Les auteurs ont effectué des recherches dans PubMed pour 960 substances identifiables par leur numéro d’enregistrement CAS afin d’estimer le niveau d’intérêt qui leur est porté en tant que facteur de risque potentiel de maladies chroniques. Environ un tiers des substances (336) font l’objet de près de 20 000 citations avec un nombre de citations par substance très variable autour d’une valeur médiane de 7,5. Outre le cholestérol (4 499 citations), quelques substances concentrent un nombre élevé de citations, comme l’acide folique (595), l’aspirine (515), la cotinine (78) et le plomb (65), mais aussi des vitamines, des hormones et des nutriments anti-oxydants. La probabilité d’être citée comme facteur de risque de maladie chronique est environ deux fois plus élevée pour une substance d’origine alimentaire que pour une substance d’une autre catégorie. La plupart des molécules endogènes présentes dans la circulation à des niveaux de concentration élevés sont, en revanche, rarement citées. Les auteurs estiment qu’il est temps d’explorer l’éventuel rôle étiologique de substances jusqu’ici peu étudiées plutôt que d’augmenter les connaissances relatives à des molécules, notamment alimentaires (cholestérol, acide folique, etc.) dont l’importance pour la santé est déjà connue ou concernant des polluants réglementés (plomb, arsenic, PCB, etc.).

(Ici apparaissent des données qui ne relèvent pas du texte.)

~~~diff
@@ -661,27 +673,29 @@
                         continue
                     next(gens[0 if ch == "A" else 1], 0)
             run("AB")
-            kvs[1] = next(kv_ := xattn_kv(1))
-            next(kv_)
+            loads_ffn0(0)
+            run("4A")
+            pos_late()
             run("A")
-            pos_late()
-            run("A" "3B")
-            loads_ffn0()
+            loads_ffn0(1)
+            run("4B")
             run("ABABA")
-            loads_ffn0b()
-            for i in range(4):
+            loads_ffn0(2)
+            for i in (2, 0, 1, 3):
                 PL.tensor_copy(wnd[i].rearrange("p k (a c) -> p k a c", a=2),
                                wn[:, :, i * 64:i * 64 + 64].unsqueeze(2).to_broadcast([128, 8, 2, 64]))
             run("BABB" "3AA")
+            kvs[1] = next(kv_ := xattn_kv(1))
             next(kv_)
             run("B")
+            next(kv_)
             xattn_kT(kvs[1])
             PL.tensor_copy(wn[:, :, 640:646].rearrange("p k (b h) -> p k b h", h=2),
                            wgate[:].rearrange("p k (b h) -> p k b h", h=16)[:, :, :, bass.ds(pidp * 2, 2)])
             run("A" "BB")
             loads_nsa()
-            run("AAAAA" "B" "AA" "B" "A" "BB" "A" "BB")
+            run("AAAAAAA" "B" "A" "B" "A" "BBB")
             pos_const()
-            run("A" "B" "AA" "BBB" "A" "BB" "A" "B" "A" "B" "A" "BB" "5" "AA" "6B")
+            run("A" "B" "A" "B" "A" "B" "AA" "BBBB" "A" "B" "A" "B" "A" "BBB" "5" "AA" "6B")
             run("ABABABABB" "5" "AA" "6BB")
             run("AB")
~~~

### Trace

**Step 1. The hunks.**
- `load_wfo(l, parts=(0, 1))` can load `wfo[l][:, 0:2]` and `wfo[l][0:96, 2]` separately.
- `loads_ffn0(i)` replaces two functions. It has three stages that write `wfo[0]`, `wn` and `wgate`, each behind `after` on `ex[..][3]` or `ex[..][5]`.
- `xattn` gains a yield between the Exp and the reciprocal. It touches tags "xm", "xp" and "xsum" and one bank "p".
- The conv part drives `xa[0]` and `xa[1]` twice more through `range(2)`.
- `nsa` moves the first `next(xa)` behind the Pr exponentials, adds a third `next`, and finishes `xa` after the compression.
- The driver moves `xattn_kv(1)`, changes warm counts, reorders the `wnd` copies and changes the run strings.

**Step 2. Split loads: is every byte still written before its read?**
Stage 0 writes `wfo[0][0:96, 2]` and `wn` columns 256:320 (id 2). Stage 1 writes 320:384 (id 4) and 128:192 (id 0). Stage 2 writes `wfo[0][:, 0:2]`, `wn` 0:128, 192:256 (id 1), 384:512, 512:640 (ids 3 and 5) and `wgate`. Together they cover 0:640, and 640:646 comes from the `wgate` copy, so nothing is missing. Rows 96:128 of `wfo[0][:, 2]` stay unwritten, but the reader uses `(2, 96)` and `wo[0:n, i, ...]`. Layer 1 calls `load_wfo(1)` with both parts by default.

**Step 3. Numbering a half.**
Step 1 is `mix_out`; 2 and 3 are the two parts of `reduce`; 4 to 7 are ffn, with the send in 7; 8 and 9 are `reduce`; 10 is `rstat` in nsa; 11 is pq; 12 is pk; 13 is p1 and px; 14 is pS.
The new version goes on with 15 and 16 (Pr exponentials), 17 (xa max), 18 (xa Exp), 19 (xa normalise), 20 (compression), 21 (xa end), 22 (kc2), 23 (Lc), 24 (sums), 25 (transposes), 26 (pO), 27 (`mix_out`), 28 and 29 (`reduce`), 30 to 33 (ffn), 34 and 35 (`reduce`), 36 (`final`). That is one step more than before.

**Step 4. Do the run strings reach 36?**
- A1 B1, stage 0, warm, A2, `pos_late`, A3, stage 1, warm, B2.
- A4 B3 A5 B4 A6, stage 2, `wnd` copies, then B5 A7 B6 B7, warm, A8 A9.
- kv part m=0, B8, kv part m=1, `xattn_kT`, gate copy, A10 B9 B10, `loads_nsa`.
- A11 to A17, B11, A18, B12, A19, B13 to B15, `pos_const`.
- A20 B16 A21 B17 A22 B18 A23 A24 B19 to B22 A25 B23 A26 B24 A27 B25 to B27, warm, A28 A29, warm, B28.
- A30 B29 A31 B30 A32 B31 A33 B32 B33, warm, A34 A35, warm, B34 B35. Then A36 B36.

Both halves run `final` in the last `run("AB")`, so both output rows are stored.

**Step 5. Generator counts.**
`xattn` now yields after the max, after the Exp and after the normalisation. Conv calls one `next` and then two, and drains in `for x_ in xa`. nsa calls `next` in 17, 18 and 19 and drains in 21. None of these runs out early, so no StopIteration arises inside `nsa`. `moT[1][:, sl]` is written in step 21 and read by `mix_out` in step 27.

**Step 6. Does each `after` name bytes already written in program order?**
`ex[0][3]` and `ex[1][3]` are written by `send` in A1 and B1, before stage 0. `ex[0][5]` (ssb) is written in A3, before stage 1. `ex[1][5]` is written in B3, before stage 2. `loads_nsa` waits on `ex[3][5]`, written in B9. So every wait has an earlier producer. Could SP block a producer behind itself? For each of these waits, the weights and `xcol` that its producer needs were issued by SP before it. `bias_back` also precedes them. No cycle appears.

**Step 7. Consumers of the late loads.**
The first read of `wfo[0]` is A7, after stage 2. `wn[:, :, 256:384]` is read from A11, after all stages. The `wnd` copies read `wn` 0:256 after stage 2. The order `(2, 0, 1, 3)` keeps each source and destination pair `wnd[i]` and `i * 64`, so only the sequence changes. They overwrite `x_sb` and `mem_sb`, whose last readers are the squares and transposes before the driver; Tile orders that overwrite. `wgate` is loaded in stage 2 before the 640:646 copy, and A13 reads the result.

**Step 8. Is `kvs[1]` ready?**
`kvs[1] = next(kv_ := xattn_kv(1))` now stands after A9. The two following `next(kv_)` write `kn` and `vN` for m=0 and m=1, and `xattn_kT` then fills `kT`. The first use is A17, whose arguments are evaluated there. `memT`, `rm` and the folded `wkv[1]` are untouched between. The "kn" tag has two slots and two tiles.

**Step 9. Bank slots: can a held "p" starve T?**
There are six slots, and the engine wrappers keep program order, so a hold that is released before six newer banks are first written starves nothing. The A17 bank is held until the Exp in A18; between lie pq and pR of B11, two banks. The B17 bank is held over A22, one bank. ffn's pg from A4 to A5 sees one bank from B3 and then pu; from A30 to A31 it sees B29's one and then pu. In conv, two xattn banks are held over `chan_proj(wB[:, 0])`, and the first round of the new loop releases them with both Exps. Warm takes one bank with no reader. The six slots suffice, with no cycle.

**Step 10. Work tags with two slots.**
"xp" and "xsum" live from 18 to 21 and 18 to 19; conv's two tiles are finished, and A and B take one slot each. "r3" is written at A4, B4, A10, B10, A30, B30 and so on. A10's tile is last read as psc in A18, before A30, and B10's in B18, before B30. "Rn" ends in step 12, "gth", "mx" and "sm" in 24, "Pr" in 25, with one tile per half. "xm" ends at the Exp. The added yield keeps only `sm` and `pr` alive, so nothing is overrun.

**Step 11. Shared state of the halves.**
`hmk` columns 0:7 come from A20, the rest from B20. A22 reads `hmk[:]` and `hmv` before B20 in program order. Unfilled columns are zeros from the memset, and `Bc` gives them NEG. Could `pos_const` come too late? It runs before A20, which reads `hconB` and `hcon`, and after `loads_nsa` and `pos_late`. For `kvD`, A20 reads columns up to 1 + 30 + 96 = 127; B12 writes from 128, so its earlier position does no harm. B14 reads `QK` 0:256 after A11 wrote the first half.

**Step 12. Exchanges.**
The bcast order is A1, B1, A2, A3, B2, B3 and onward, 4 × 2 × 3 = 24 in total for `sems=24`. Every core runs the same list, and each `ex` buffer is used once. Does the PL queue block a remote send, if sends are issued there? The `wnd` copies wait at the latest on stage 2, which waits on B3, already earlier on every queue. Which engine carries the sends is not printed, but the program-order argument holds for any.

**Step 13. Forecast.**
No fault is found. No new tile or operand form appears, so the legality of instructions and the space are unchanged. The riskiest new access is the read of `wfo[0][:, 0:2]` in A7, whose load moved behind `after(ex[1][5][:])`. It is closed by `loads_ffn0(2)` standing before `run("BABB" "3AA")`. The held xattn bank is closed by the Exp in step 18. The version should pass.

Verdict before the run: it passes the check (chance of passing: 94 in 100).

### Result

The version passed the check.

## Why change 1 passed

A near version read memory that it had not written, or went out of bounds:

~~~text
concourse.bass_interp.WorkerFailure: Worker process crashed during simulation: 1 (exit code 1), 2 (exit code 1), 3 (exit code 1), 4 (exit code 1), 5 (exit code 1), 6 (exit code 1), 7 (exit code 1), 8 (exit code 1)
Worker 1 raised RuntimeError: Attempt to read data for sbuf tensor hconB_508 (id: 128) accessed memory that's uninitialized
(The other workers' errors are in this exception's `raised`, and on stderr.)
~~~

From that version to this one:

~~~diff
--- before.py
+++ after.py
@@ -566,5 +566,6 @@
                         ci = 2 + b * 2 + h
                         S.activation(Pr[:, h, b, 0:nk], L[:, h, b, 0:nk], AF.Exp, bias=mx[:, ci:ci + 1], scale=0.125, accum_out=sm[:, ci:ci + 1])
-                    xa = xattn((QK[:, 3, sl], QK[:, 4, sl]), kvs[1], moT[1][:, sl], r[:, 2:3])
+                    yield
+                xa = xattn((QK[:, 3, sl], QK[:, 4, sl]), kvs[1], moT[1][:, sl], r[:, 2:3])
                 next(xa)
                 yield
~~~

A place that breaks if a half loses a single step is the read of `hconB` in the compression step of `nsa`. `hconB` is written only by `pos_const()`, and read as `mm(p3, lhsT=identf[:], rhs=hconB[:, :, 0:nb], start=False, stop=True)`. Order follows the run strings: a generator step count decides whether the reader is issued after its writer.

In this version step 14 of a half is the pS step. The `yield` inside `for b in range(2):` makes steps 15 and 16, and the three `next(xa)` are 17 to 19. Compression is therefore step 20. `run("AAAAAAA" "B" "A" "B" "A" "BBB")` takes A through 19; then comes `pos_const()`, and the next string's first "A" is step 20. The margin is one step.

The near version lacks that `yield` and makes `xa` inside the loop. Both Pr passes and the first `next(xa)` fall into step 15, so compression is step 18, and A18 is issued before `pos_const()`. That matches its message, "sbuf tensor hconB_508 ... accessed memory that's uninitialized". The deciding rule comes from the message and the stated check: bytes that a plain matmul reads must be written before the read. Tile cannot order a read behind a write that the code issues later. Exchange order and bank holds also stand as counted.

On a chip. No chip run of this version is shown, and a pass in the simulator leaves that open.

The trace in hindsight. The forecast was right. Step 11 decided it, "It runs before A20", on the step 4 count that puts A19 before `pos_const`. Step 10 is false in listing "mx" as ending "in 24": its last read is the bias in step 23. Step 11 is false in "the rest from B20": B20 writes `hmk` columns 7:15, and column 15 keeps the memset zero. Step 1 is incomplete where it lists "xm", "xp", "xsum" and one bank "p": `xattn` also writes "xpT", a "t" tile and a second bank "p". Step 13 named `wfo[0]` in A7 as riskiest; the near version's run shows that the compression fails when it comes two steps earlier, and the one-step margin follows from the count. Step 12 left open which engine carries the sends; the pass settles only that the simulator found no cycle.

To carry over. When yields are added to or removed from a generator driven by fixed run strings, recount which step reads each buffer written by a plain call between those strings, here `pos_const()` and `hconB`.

Une deuxième cartographie a été établie à partir des connaissances relatives aux voies métaboliques (recherche dans la base de données Biosystems du National Center for Biotechnology Information). Au moins une voie métabolique est rapportée pour 658 substances (42 %) et le poids des molécules endogènes et des nutriments essentiels (parfois impliqués dans plusieurs centaines de voies métaboliques) est disproportionné par rapport à ceux des autres catégories. Seules 29 % des substances ayant au moins trois citations en tant que facteur de risque dans PubMed apparaissent également dans Biosystems. Un écart apparaît donc entre la recherche en épidémiologie ou en clinique et la recherche en biologie des systèmes, plus focalisée sur la description des voies métaboliques sous contrôle homéostasique que sur la découverte de perturbations biologiques induites par des substances exogènes.

Laurence Nicolle-Mir


Publication analysée :

 

Rappaport SM1, Barupal DK, Wishart D, Vineis P, Scalbert A. The blood exposome and its role in discovering causes of disease. Environ Health Perspect 2014; 122: 769-74.

doi: 10.1289/ehp.1308015

 

1 Center for Exposure Biology, School of Public Health, University of California, Berkeley, États-Unis.